International Journal of Computer Applications |
Foundation of Computer Science (FCS), NY, USA |
Volume 176 - Number 17 |
Year of Publication: 2020 |
Authors: Summit Haque, Md. Abu Shahriar Ratul, Md. Yousuf Ali Khan |
10.5120/ijca2020920120 |
Summit Haque, Md. Abu Shahriar Ratul, Md. Yousuf Ali Khan . Open Source Autonomous Bengali Corpus. International Journal of Computer Applications. 176, 17 ( Apr 2020), 33-37. DOI=10.5120/ijca2020920120
Through Sentiment Analysis System it is possible to know what kind of information is there in a text. For example, one can identify is the text about a particular product, political view, sport, entertainment, education, politics, etc. or not. It is also possible to further categorize text in positive, negative or neutral. So, through proper Sentiment Analysis, the current technology would go to another step. There are so many works on Sentiment Analysis that have been done already in different languages. But due to lack of data, the work on Sentiment Analysis on Bangla Text is very limited.
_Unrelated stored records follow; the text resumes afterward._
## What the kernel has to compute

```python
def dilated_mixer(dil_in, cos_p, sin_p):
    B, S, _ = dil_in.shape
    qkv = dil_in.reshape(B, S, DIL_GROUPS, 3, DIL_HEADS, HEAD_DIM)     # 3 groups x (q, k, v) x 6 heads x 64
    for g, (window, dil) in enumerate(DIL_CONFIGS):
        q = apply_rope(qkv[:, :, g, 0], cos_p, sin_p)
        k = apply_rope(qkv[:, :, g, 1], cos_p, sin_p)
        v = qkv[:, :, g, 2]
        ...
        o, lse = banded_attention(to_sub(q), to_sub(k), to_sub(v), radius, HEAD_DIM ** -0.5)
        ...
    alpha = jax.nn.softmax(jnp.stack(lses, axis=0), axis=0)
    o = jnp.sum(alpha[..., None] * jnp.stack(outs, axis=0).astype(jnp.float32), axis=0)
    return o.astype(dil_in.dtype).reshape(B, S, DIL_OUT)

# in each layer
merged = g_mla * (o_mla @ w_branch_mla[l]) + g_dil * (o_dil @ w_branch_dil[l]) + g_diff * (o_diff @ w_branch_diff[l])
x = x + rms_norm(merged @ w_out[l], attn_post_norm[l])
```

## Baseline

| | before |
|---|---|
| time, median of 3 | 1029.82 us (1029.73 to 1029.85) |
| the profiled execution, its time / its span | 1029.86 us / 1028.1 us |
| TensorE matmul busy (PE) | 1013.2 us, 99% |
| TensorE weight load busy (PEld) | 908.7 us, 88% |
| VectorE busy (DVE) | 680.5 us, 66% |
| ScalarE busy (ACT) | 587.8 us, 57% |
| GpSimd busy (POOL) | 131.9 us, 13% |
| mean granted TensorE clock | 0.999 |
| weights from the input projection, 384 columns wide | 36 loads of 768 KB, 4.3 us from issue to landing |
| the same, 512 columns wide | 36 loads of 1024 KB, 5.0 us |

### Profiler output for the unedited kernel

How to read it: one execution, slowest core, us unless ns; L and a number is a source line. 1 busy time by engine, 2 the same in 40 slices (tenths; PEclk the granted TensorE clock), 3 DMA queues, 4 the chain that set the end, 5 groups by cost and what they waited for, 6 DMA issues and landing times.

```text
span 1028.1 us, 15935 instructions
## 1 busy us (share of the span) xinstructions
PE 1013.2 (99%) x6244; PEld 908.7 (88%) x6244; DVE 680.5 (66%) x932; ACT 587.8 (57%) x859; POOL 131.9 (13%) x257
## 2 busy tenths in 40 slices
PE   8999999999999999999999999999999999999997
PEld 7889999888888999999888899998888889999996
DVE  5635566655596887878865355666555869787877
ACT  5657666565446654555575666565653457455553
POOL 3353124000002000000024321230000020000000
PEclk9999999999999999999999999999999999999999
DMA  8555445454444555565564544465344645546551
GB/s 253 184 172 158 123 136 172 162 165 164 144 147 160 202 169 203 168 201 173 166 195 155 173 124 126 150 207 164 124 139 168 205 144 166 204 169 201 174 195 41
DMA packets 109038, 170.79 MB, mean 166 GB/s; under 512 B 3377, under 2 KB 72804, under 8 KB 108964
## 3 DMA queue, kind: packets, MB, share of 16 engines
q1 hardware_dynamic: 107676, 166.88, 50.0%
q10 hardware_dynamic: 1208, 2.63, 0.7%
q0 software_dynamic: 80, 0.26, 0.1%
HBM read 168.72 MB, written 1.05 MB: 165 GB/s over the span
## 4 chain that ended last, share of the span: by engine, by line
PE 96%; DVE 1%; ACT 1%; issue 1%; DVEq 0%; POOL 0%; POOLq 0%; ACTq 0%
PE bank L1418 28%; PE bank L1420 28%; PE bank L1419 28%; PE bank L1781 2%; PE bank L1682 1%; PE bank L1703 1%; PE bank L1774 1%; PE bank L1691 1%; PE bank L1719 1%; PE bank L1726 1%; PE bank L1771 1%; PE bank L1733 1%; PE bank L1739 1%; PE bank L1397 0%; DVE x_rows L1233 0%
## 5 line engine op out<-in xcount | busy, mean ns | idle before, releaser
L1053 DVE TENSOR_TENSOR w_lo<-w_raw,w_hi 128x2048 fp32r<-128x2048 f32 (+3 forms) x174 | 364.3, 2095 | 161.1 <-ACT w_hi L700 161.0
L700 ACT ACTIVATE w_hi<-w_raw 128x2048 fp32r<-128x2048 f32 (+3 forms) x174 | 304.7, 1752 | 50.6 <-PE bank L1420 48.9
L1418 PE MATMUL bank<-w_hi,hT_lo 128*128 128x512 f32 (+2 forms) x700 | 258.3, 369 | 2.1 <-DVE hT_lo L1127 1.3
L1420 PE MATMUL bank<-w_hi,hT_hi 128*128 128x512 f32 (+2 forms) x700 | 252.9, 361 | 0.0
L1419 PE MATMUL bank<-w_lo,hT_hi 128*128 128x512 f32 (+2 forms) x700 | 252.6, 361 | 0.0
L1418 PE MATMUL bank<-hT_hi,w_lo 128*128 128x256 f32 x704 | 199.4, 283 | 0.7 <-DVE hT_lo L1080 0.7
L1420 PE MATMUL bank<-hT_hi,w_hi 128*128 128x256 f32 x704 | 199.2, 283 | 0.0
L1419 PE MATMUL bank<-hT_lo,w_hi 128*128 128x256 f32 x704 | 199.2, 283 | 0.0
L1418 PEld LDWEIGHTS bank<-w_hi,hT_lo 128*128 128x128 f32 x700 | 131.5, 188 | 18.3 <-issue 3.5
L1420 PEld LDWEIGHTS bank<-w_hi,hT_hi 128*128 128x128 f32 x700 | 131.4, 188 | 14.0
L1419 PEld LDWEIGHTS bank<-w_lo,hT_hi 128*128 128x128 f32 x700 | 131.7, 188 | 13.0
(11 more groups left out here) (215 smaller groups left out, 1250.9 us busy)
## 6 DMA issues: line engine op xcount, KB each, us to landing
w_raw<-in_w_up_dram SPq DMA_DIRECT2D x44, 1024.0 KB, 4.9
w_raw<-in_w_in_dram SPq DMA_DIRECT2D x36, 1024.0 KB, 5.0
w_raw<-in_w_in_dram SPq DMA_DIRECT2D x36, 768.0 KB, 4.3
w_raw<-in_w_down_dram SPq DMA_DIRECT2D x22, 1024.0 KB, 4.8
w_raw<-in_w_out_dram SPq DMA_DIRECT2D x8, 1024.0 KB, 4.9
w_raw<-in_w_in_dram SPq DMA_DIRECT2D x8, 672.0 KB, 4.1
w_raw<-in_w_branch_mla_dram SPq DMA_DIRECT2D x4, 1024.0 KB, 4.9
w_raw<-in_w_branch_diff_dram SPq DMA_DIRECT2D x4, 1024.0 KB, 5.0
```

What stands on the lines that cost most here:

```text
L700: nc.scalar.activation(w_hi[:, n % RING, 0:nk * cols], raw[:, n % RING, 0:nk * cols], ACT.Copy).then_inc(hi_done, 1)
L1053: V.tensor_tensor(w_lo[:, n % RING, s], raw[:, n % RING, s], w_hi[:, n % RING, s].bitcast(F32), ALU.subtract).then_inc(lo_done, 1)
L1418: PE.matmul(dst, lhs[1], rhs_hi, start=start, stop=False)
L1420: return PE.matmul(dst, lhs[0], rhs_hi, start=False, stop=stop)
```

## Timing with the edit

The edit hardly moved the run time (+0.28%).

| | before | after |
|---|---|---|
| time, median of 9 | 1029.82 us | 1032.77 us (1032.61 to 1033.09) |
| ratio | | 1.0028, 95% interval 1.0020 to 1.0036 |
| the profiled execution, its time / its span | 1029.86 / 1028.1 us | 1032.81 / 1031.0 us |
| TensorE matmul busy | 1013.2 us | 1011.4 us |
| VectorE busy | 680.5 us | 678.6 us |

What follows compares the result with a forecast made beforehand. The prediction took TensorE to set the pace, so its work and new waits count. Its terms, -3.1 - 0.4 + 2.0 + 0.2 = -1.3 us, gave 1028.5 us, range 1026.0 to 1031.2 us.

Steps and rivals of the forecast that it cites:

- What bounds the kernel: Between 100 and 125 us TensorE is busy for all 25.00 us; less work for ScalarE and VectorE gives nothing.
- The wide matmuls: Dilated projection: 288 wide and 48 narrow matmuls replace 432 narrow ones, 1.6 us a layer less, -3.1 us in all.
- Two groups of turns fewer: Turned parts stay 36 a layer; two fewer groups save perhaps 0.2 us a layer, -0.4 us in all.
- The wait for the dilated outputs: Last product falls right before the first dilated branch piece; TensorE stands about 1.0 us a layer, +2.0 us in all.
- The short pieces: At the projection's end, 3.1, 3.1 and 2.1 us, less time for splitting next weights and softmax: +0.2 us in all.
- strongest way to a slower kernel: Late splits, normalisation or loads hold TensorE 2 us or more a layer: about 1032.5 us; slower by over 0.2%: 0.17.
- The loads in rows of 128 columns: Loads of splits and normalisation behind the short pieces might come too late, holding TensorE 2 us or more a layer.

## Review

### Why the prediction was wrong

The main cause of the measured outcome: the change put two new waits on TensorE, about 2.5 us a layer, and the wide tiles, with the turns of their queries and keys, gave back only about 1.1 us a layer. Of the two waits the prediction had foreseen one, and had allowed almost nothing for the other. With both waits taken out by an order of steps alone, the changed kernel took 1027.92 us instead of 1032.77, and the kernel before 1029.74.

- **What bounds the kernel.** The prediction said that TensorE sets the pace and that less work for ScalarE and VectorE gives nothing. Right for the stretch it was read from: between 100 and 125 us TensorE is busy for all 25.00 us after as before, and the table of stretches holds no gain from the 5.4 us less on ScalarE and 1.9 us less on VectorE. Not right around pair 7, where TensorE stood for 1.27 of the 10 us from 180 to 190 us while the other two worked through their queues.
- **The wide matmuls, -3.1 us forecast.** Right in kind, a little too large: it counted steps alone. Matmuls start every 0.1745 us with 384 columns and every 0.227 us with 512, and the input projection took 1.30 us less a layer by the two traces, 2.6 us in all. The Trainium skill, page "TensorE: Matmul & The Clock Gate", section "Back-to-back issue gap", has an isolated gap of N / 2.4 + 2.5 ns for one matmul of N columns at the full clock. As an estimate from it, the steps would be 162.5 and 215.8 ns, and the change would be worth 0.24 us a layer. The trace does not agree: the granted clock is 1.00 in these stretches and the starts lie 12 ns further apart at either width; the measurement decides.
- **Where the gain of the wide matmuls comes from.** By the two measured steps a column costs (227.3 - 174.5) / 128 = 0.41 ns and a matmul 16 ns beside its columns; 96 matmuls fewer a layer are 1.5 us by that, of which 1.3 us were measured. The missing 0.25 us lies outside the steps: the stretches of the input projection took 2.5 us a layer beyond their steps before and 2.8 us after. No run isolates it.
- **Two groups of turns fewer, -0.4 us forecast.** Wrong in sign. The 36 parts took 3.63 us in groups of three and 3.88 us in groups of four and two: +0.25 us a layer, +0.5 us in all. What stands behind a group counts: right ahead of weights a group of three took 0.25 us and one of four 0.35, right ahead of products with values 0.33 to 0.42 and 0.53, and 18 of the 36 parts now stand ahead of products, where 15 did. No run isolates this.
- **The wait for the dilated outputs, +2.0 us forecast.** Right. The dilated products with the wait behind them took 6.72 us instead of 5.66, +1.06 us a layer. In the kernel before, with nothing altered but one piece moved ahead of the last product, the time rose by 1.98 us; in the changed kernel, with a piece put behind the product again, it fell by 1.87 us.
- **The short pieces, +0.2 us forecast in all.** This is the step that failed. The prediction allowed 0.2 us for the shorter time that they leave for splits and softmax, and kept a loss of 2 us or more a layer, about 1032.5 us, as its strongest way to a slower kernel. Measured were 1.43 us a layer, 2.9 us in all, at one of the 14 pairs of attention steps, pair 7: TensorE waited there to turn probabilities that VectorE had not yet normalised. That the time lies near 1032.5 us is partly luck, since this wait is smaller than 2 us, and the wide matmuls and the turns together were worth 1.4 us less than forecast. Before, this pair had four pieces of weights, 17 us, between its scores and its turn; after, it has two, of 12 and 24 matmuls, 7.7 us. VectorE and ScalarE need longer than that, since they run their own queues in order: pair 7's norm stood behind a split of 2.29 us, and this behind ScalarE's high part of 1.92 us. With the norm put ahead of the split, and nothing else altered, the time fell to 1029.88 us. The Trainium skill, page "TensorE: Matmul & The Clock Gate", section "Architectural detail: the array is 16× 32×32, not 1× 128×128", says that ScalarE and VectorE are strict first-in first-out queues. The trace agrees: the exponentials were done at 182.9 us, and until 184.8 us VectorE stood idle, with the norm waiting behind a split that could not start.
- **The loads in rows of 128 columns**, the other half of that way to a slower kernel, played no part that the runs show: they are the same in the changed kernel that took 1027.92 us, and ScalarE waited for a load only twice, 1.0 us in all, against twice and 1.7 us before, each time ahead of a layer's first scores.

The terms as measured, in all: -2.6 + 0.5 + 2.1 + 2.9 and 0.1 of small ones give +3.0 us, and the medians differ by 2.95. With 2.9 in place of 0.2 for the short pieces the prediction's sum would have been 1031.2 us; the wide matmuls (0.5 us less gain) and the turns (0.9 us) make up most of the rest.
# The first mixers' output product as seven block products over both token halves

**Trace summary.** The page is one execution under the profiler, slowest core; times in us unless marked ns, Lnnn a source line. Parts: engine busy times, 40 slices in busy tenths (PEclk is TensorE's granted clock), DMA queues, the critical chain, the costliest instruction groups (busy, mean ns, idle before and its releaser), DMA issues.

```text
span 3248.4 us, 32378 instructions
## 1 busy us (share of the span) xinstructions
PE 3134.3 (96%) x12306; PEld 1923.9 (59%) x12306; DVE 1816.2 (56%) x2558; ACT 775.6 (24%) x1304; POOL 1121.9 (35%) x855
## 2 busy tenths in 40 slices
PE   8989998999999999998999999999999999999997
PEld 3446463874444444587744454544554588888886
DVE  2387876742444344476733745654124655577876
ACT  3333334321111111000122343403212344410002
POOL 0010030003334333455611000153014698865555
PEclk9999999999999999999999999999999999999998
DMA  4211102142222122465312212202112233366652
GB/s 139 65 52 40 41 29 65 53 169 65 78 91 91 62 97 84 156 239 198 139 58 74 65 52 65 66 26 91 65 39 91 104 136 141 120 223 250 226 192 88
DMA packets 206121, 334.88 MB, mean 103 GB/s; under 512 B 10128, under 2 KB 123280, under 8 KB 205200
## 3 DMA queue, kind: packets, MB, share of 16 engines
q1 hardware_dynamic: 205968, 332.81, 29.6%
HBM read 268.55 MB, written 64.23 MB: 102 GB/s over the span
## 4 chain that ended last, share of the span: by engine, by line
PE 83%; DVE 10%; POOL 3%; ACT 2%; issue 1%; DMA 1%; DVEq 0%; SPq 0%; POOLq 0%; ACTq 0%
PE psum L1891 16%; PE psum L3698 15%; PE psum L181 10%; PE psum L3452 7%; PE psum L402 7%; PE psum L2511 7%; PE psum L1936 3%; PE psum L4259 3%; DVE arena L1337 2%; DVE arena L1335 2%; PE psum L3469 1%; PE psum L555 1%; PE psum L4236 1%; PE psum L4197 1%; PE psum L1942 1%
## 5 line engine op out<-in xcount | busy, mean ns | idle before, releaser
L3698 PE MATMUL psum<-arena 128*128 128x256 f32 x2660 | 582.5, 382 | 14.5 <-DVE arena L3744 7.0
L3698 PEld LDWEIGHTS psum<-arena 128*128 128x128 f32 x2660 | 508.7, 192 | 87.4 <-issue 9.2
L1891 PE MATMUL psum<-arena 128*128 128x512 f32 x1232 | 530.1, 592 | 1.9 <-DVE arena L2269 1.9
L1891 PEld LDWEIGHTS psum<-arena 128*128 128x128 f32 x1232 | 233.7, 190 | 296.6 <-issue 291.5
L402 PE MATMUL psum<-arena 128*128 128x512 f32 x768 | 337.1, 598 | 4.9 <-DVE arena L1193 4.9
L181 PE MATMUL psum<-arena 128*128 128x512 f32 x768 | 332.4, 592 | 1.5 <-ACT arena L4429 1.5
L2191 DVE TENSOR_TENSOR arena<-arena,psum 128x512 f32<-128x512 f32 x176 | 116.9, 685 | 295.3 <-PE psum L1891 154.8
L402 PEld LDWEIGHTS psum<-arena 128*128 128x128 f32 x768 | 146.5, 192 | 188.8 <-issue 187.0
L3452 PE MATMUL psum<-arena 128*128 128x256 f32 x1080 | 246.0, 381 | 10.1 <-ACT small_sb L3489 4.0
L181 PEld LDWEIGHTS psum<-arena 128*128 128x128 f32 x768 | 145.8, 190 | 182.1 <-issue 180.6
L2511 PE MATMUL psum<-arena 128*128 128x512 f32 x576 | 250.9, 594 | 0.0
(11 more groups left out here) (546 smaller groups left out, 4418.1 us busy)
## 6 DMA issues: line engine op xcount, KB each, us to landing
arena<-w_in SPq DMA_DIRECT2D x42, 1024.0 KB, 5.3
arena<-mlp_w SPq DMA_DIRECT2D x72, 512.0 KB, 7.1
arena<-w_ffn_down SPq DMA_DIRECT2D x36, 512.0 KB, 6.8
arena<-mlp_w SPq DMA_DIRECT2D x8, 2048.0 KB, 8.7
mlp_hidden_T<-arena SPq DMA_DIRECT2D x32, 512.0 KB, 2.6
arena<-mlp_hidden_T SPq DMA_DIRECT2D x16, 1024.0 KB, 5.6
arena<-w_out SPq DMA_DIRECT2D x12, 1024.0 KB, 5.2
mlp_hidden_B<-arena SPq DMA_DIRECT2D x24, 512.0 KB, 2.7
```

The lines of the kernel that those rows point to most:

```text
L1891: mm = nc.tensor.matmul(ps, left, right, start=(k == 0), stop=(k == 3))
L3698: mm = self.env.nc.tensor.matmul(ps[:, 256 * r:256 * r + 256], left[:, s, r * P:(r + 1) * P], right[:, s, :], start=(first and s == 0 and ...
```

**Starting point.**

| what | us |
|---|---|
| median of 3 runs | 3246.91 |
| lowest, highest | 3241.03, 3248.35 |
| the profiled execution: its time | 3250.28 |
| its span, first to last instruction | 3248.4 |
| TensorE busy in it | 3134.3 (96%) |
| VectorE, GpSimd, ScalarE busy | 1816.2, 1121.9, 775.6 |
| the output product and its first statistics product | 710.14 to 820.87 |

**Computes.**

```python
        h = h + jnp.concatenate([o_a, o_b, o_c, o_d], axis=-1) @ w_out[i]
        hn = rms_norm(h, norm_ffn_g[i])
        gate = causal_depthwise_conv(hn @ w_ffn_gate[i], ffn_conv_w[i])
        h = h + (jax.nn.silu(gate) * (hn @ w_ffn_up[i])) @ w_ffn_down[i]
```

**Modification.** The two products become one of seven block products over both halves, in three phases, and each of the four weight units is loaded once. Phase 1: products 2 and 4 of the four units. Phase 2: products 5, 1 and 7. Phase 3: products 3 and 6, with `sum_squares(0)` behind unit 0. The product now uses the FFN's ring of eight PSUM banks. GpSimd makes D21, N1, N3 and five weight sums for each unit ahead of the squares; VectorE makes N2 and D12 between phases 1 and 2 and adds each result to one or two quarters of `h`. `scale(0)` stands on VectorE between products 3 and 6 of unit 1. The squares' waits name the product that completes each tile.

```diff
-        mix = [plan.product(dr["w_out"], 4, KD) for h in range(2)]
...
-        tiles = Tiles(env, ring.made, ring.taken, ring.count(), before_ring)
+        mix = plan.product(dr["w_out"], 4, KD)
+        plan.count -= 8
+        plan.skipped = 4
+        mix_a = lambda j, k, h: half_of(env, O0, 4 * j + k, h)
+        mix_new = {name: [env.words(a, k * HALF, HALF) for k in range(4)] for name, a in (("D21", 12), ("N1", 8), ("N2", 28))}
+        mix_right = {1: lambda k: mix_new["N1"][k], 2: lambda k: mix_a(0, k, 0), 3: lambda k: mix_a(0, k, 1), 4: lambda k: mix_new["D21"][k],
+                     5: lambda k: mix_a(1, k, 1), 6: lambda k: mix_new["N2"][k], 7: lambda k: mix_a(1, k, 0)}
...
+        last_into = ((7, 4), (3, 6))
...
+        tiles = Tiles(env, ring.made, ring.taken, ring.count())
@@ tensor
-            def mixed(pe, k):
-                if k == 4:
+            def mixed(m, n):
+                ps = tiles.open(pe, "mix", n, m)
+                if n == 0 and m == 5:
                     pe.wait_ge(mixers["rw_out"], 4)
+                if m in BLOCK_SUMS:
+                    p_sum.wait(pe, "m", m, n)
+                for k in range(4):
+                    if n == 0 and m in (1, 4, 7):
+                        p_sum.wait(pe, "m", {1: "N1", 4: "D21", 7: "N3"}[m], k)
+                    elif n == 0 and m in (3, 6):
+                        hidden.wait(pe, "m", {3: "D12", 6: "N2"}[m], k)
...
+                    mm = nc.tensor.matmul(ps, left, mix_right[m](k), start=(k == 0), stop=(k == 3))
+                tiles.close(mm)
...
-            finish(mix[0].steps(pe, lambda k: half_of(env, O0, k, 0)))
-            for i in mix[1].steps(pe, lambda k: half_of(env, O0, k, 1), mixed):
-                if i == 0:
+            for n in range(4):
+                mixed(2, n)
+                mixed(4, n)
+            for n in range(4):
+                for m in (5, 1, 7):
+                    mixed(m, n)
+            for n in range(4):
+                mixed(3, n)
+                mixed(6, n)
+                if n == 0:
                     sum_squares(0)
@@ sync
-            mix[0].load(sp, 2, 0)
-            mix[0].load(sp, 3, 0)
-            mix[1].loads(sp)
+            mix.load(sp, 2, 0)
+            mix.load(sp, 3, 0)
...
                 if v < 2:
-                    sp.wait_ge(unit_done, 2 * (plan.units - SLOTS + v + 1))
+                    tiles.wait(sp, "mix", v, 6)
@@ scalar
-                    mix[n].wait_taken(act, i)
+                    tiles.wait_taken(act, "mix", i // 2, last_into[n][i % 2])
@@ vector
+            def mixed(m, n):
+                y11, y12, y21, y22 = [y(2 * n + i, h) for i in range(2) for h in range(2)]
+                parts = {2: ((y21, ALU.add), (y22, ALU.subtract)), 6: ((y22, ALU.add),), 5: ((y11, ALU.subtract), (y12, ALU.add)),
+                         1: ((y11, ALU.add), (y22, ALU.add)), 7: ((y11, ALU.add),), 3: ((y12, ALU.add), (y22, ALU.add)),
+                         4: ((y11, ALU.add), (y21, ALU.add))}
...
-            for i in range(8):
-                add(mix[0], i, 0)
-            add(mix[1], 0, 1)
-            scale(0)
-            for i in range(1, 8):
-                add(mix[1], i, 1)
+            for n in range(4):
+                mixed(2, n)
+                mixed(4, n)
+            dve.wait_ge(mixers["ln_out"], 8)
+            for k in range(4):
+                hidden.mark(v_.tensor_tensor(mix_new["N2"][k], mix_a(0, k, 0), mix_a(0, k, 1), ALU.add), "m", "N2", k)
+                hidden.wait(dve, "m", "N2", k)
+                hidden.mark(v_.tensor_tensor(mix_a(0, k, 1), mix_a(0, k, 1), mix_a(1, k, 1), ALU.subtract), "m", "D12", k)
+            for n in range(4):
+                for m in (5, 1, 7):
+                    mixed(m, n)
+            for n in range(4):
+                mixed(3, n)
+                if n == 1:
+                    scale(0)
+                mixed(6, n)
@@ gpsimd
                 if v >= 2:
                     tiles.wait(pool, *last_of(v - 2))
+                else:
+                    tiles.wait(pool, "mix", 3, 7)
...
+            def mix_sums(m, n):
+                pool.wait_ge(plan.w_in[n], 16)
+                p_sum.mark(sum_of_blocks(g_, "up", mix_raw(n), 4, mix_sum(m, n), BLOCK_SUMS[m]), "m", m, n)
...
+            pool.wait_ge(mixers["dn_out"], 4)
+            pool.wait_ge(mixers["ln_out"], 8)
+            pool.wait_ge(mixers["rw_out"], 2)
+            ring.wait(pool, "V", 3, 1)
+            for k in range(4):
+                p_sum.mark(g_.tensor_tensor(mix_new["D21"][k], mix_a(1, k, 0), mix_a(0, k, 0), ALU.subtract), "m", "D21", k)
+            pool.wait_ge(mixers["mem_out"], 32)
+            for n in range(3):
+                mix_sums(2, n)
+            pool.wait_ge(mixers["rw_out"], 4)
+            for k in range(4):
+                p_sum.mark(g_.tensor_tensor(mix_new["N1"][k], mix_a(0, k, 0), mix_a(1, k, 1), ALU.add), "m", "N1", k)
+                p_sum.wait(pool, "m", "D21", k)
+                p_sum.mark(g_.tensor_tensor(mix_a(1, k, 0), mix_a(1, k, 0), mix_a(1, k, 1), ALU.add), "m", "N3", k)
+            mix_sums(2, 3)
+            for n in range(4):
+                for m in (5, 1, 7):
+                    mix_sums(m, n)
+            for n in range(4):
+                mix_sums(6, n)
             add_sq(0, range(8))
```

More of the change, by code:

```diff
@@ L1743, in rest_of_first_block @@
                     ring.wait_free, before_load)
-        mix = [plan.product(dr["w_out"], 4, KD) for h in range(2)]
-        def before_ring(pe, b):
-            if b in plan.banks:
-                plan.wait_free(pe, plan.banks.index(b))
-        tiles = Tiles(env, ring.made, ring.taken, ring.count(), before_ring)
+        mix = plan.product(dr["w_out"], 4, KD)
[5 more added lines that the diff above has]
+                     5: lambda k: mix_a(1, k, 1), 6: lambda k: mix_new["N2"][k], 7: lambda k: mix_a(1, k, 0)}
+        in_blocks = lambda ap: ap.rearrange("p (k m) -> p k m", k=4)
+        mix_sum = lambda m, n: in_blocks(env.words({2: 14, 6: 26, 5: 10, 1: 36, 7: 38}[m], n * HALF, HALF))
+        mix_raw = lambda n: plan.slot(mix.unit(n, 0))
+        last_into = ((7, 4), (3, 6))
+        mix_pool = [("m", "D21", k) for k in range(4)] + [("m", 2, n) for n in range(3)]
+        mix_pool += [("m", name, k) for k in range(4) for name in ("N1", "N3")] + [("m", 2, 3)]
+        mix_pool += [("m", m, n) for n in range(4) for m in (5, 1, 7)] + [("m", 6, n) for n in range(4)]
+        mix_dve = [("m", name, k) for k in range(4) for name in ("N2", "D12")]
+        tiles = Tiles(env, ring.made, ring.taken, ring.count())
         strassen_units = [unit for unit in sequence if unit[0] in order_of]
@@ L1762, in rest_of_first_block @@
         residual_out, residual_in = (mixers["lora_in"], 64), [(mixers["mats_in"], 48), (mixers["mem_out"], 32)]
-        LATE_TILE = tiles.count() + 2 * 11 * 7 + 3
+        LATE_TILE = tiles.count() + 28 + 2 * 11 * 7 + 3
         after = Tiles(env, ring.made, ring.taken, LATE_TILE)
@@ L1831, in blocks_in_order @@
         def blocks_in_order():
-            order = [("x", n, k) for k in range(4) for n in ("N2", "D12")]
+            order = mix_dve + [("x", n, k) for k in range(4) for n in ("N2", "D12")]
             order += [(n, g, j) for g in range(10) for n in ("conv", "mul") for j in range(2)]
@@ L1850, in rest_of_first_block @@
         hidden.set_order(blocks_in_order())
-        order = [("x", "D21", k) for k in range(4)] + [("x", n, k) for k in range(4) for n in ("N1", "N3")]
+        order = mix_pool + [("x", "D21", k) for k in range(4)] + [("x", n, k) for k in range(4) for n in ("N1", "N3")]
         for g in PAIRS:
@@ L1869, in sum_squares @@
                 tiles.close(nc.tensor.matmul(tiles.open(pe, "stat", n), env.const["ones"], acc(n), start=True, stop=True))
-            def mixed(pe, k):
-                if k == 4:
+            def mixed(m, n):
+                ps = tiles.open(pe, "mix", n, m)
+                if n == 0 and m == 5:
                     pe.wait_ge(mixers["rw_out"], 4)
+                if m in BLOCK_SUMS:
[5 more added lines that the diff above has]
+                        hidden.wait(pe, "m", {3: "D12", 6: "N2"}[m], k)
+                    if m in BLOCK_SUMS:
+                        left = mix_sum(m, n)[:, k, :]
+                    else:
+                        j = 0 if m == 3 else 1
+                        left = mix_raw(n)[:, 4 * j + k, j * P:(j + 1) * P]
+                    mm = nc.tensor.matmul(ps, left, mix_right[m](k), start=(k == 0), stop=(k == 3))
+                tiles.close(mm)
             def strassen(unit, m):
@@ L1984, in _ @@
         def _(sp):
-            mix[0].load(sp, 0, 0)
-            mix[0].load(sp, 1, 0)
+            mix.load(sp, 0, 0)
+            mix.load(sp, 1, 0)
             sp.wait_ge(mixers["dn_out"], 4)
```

Because word categorization accuracy depends heavily on the size of the text corpus used to derive the inter-word statistics. So, it was planned to develop an automated corpus generation system that traverses the Web collecting text and stores them under the defined category. This flexible scheme can produce very large general-purpose corpora or particular samples of domain-specific text.